Wie keine PoC oder Nahhhzis im Tatort? Schwimmen im fast leeren Hallenbad? Alleine Joggen UND Handyempfang? Das ist ja völlig an der Realität vorbei! Nee, belügen kann ich mich selbst.
Aber ich guck eh nicht, hab ja nicht GEZahlt ;-).

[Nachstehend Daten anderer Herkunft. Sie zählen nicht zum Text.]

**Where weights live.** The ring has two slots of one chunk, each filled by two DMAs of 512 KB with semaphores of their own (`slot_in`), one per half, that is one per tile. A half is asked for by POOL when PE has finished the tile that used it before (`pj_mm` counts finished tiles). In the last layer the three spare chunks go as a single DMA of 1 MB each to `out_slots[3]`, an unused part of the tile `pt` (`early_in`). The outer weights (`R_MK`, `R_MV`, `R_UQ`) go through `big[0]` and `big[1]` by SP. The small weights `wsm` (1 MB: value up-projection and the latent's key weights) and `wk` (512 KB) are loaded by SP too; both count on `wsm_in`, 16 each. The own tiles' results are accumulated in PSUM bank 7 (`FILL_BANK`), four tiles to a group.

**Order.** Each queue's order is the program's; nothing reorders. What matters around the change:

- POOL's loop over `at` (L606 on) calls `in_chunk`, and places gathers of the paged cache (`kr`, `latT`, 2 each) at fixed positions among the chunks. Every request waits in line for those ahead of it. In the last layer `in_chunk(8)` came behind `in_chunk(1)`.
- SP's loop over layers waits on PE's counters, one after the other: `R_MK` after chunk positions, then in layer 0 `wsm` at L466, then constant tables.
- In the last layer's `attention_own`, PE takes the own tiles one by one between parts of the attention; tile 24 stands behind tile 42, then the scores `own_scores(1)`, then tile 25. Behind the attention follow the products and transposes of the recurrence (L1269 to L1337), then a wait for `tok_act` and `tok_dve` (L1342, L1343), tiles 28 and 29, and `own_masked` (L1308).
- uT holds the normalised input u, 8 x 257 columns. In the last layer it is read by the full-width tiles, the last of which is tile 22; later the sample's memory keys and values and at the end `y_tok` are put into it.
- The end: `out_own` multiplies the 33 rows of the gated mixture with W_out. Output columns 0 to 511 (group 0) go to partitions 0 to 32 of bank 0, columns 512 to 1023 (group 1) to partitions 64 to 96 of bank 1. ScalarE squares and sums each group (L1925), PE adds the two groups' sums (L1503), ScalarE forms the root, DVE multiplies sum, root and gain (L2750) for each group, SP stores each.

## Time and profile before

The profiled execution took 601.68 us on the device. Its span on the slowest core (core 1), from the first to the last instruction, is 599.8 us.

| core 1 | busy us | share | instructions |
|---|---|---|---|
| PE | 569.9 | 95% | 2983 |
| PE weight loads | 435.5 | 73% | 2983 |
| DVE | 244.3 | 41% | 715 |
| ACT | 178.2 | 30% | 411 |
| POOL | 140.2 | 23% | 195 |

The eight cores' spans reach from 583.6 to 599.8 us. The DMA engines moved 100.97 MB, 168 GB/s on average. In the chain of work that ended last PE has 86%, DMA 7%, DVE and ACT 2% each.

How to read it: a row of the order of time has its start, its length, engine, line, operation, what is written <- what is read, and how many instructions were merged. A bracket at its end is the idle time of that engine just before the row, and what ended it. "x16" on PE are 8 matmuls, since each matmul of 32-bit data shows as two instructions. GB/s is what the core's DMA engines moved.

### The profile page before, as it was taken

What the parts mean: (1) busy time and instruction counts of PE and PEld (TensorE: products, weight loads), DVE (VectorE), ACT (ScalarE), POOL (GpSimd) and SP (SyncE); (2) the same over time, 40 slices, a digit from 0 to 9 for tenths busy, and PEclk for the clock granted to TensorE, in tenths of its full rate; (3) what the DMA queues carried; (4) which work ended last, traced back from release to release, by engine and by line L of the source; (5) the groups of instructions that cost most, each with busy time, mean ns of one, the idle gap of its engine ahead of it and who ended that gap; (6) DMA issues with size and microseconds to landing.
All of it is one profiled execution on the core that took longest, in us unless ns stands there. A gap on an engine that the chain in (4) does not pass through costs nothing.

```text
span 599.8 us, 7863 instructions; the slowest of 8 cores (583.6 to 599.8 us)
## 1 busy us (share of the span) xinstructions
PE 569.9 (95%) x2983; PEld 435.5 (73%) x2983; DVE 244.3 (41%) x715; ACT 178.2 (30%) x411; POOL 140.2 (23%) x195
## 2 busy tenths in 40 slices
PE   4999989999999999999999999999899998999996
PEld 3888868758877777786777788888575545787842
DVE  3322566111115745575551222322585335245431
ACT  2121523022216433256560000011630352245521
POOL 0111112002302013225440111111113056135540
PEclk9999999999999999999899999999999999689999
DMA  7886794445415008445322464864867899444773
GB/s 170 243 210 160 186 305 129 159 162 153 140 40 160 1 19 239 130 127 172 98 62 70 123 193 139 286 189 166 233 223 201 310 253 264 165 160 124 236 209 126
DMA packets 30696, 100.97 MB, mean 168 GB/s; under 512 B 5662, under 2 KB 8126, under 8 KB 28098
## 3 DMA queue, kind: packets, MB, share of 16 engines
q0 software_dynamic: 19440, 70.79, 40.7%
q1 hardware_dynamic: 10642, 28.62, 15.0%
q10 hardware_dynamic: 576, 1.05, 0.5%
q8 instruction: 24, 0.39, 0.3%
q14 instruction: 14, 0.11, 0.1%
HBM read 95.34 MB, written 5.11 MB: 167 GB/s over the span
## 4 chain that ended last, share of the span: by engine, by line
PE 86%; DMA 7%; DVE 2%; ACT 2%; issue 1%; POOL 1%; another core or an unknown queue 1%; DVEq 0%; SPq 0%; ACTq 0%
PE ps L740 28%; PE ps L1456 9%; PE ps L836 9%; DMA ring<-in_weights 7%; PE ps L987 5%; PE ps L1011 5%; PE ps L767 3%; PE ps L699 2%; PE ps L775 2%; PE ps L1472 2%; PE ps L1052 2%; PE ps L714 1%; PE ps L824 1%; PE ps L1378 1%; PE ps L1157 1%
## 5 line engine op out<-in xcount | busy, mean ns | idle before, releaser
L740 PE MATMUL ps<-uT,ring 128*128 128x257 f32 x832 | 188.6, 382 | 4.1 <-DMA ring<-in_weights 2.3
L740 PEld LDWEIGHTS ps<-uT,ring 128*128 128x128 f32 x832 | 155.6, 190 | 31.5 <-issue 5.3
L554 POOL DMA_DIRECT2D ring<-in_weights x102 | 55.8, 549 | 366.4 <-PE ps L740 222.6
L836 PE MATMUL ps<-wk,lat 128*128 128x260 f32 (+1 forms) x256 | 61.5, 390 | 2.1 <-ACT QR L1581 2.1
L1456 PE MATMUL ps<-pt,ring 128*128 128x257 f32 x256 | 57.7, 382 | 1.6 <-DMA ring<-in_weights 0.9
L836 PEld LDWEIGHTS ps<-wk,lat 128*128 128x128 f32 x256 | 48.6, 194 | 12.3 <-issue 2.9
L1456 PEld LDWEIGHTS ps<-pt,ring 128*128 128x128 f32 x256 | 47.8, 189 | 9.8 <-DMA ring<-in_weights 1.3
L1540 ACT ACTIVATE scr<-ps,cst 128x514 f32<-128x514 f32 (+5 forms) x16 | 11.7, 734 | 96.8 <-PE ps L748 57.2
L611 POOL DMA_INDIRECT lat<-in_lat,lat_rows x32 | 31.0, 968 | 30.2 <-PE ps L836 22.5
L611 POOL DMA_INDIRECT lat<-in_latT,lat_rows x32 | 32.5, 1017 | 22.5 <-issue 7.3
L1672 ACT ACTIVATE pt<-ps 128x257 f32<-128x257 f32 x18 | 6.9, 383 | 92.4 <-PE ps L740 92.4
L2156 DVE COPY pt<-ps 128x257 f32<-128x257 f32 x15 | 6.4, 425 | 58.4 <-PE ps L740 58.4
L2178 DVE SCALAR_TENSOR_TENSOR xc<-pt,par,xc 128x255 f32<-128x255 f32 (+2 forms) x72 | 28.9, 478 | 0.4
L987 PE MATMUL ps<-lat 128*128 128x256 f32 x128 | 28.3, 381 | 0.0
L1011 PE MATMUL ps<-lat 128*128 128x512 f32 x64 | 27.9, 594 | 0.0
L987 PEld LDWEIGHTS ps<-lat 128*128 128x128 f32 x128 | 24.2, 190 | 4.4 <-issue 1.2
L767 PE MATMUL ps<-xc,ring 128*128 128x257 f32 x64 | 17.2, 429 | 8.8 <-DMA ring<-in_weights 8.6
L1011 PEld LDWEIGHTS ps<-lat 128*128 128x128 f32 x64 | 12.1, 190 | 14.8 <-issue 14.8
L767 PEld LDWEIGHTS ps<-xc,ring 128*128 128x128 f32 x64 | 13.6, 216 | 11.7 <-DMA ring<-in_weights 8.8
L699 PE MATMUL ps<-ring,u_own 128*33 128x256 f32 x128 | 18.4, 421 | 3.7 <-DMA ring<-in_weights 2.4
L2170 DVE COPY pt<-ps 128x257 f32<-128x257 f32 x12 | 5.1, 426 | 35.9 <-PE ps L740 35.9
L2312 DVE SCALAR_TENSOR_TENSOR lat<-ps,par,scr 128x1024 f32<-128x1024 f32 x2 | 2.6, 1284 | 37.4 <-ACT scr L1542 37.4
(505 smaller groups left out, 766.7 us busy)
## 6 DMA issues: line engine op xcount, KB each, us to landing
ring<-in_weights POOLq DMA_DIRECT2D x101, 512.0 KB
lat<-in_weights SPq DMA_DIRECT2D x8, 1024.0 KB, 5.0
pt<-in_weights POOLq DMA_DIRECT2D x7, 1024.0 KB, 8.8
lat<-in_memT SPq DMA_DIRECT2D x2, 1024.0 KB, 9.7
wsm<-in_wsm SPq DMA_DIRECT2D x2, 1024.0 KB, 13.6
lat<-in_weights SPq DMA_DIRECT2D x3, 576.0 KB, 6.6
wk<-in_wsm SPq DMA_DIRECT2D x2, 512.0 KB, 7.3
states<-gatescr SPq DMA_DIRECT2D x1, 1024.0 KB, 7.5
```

old man from black forrest
7 Monate her

„Sollten wir nicht lernen zu teilen?“ Die Regisseurin hat leider vergessen, daß wir mittlerweile gut die Hälfte unseres erarbeiteten Einkommens mit Versorgungssuchenden, Arbeitsvermeidenden und Staatszerstörenden teilen. Filme solcher Regisseurinnen schau ich mir auch ohne Holzhammer-Erziehung leider nicht an.

StefanB
7 Monate her

Von wegen kein Schul- und Belehrungsfernsehen: Das war verkappte Anti-Gold-Propaganda gegen die einzige, noch anonyme Fluchtmöglichkeit vor dem Räuber Staat. Das eine aus Zwangsgebühren finanzierte Regisseurin Gold mit Gier gleichsetzt und die Zwangsgebührenzahler zum zwangsweisen Teilen auffordert, ist strukturell linksgrün.

Disclaimer: Dieser Kommentar ist in Satz 1 nur halbernst gemeint.

Waldorf
7 Monate her

Wähler und Zuschauer und Kunden und Gemeindemitglieder vergraulen ist ziemlich einfach, sie zurückzugewinnen unendlich schwer. Wer sich einmal verraten, verkauft und verars..t fühlt, sich dann umorientiert und an neue Realitäten angepasst hat, den kriegt man nicht mehr ins alte Fahrwasser, ins alte Betrugsschema, Pyramidenspielchen usw. Vertrauen weg, bleibt idR weg. Daran leiden nicht nicht nur Tatort-Macher, sondern ganze Parteien, Kirchen, Gewerkschaften, Handelsstrukturen usw Coronamassnahmen haben viele zu massiven Änderungen ihres Alltages gezwungen, Politik hat sich als Hobbytyrannei erwiesen, die schlechte Tipps gibt, wie Kinder zu impfen, Masken zu tragen, Geschäfte zu schließen, Ungeimpfte auszugrenzen etc pp, zudem wurden Risiken der… Mehr

Last edited 7 Monate her by Waldorf
Klaus Kabel
7 Monate her

Schwimmbäder, in denen keine migrantischen Einmänner die Badegäste vor rechtsextremen Krawallmachern schützen? Alleine joggen, ohne dass der afghanische „Schutzsuchende“ den rechten Vergewaltiger zur Strecke bringt? Ohne Familie, die „Nazi“ ist, weil die Mädchen Zöpfe und Röcke tragen? Und im Pfälzer Wald funktionierender Mobilfunk? Der TATORT wird immer mehr Märchenstunde.

Werner Hueskes
7 Monate her

Wenn das Fehlen der üblichen Ingredienzien schon stille Begeisterung hervorruft, dann gute Nacht! Was mir auffiel: Der Professor Heino Ferch führt durch sein (Wagner!-) Museum und spricht vom Ring DER Nibelungen, wo es doch des DESSEN ist. Wie teuer muss die Produktion eines „Tatorts“ denn sein, daß Drehbuchautoren einfach mal das Lesen des Titel des Werkes, um das es ging („Der Ring des Nibelungen“) zu ermöglichen?